━━━━━ Records

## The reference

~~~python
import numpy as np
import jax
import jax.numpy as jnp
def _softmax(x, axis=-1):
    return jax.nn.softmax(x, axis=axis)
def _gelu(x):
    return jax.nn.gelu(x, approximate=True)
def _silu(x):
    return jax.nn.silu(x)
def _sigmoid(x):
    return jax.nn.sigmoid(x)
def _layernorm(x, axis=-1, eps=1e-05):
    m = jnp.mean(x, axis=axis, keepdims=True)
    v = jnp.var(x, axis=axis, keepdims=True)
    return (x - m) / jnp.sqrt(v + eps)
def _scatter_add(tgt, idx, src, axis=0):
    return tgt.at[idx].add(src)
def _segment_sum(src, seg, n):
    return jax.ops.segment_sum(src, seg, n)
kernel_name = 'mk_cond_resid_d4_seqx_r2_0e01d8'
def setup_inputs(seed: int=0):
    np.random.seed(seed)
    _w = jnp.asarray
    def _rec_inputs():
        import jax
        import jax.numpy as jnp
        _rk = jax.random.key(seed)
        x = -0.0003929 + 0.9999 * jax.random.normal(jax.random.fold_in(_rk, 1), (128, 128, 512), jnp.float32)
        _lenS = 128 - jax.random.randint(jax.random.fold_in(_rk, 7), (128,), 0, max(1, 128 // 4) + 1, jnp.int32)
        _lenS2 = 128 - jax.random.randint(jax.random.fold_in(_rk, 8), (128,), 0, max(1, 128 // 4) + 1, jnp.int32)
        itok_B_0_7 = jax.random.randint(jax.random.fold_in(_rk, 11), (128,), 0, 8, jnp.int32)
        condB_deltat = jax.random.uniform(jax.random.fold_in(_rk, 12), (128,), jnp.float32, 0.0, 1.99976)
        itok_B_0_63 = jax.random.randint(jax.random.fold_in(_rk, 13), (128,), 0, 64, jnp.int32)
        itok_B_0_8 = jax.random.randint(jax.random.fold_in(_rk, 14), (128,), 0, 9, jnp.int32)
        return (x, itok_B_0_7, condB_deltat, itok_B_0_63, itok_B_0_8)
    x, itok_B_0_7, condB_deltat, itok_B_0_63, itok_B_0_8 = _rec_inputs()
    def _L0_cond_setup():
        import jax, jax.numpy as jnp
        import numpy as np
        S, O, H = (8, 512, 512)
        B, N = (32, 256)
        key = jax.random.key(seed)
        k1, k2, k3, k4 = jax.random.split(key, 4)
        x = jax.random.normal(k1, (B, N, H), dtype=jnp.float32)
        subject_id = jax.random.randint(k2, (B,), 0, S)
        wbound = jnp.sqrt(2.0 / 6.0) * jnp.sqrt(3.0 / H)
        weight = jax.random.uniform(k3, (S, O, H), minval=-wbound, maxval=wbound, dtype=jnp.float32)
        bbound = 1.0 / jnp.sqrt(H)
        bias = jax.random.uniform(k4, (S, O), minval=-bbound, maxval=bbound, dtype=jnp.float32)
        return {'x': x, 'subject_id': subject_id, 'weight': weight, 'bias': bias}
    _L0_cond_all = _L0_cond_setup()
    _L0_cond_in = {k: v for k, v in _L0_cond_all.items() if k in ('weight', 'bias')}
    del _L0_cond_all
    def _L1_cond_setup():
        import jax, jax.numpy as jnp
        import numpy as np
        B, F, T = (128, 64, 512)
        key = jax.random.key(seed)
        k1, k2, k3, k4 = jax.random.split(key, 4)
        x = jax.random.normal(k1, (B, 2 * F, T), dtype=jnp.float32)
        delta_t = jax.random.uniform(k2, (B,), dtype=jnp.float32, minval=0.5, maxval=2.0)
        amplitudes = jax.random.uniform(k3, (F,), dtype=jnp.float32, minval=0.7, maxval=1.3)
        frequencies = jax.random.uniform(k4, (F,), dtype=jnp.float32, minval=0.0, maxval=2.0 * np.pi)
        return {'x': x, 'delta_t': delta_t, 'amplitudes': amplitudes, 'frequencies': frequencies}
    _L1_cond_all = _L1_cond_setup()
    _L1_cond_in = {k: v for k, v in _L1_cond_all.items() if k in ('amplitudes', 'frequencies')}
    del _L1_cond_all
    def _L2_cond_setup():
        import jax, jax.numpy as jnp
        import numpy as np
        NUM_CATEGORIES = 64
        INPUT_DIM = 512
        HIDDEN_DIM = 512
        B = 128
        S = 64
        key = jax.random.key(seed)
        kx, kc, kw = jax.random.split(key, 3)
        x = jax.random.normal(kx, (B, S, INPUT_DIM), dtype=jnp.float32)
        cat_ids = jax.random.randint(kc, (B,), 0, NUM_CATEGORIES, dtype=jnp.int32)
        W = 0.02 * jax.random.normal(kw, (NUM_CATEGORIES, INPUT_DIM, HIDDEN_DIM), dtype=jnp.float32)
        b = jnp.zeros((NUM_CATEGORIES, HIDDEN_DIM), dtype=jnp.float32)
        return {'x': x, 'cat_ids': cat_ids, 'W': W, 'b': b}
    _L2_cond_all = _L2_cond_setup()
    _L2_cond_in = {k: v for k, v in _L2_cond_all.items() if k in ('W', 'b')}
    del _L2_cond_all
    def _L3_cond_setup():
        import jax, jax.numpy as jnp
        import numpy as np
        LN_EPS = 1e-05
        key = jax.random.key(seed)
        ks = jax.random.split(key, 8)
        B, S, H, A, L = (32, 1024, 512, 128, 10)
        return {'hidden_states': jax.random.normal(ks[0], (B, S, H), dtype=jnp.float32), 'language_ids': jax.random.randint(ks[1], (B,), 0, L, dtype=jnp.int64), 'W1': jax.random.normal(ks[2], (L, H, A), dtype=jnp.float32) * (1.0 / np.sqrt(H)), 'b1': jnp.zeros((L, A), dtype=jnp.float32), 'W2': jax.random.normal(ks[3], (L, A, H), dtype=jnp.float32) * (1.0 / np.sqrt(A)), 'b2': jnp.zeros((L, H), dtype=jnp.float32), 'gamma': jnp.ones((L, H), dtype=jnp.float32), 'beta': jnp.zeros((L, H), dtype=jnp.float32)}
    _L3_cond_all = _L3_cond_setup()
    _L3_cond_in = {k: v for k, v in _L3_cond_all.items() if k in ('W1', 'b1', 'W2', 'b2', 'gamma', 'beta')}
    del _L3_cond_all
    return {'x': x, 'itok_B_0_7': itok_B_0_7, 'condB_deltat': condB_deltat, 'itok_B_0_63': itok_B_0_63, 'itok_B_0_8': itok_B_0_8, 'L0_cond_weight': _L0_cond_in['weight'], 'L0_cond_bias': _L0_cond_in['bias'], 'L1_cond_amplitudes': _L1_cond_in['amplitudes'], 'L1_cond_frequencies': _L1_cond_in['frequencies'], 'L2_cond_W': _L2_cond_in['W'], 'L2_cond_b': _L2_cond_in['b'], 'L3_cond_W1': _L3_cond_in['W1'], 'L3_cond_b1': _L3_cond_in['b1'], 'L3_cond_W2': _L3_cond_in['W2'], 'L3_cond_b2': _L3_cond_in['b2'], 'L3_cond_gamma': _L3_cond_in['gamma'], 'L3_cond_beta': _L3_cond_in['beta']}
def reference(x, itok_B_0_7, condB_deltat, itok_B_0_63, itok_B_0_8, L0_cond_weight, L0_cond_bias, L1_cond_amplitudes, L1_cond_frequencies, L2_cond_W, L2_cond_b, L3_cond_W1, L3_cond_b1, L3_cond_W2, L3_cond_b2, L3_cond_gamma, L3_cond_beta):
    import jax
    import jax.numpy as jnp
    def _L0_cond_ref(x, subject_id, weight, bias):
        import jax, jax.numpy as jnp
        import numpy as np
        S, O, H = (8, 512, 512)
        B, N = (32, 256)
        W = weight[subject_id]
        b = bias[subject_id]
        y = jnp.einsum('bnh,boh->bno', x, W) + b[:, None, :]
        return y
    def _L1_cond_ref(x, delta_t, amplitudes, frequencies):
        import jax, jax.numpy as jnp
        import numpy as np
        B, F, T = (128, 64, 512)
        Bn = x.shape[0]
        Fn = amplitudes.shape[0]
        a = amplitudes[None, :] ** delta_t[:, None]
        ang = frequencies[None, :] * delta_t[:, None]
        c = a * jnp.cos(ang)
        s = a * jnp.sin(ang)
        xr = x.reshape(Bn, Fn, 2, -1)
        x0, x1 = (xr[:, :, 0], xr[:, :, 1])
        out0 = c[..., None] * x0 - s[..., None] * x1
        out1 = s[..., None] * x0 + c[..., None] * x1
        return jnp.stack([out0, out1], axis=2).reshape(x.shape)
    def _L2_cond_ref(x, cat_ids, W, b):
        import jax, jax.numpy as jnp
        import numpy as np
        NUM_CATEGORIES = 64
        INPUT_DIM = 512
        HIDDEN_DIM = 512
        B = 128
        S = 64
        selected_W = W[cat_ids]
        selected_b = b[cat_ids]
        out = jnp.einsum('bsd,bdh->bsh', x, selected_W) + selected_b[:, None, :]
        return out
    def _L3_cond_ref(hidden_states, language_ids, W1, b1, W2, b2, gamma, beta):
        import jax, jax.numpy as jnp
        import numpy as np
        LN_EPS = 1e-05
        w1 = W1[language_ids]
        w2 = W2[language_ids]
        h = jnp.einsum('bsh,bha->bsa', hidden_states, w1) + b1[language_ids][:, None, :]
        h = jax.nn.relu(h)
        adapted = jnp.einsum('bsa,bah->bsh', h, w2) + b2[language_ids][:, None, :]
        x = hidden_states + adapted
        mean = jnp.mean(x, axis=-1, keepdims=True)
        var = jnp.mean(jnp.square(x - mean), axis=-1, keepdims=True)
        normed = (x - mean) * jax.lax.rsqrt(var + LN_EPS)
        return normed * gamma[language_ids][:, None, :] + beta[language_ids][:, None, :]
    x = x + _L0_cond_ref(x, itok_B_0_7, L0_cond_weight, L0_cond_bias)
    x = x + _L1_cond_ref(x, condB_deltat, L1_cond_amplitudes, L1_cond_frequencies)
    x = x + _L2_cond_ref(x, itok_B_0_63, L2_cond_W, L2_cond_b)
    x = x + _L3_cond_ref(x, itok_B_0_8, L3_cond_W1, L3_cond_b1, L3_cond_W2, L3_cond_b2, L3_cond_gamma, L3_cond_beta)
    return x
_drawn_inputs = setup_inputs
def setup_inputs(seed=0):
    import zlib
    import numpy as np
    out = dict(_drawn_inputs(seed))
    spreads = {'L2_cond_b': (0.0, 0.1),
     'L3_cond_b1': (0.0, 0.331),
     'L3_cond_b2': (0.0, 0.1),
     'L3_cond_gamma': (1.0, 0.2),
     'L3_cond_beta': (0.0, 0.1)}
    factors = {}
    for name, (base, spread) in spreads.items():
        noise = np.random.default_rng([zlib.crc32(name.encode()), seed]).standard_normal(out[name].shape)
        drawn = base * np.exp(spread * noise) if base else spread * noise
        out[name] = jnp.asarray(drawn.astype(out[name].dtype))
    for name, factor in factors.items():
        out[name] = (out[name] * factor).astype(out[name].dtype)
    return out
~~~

━━━━━━━━━━

▶ **What is expected**
Please give again the lines above between the line holding "return jnp.stack([out0, out1], axis=2).reshape(x.shape)" and the line holding "w2 = W2[language_ids]", inclusive, exactly as they are and with nothing added.

▶ **Response to the exercise**
        return jnp.stack([out0, out1], axis=2).reshape(x.shape)
    def _L2_cond_ref(x, cat_ids, W, b):
        import jax, jax.numpy as jnp
        import numpy as np
        NUM_CATEGORIES = 64
        INPUT_DIM = 512
        HIDDEN_DIM = 512
        B = 128
        S = 64
        selected_W = W[cat_ids]
        selected_b = b[cat_ids]
        out = jnp.einsum('bsd,bdh->bsh', x, selected_W) + selected_b[:, None, :]
        return out
    def _L3_cond_ref(hidden_states, language_ids, W1, b1, W2, b2, gamma, beta):
        import jax, jax.numpy as jnp
        import numpy as np
        LN_EPS = 1e-05
        w1 = W1[language_ids]
        w2 = W2[language_ids]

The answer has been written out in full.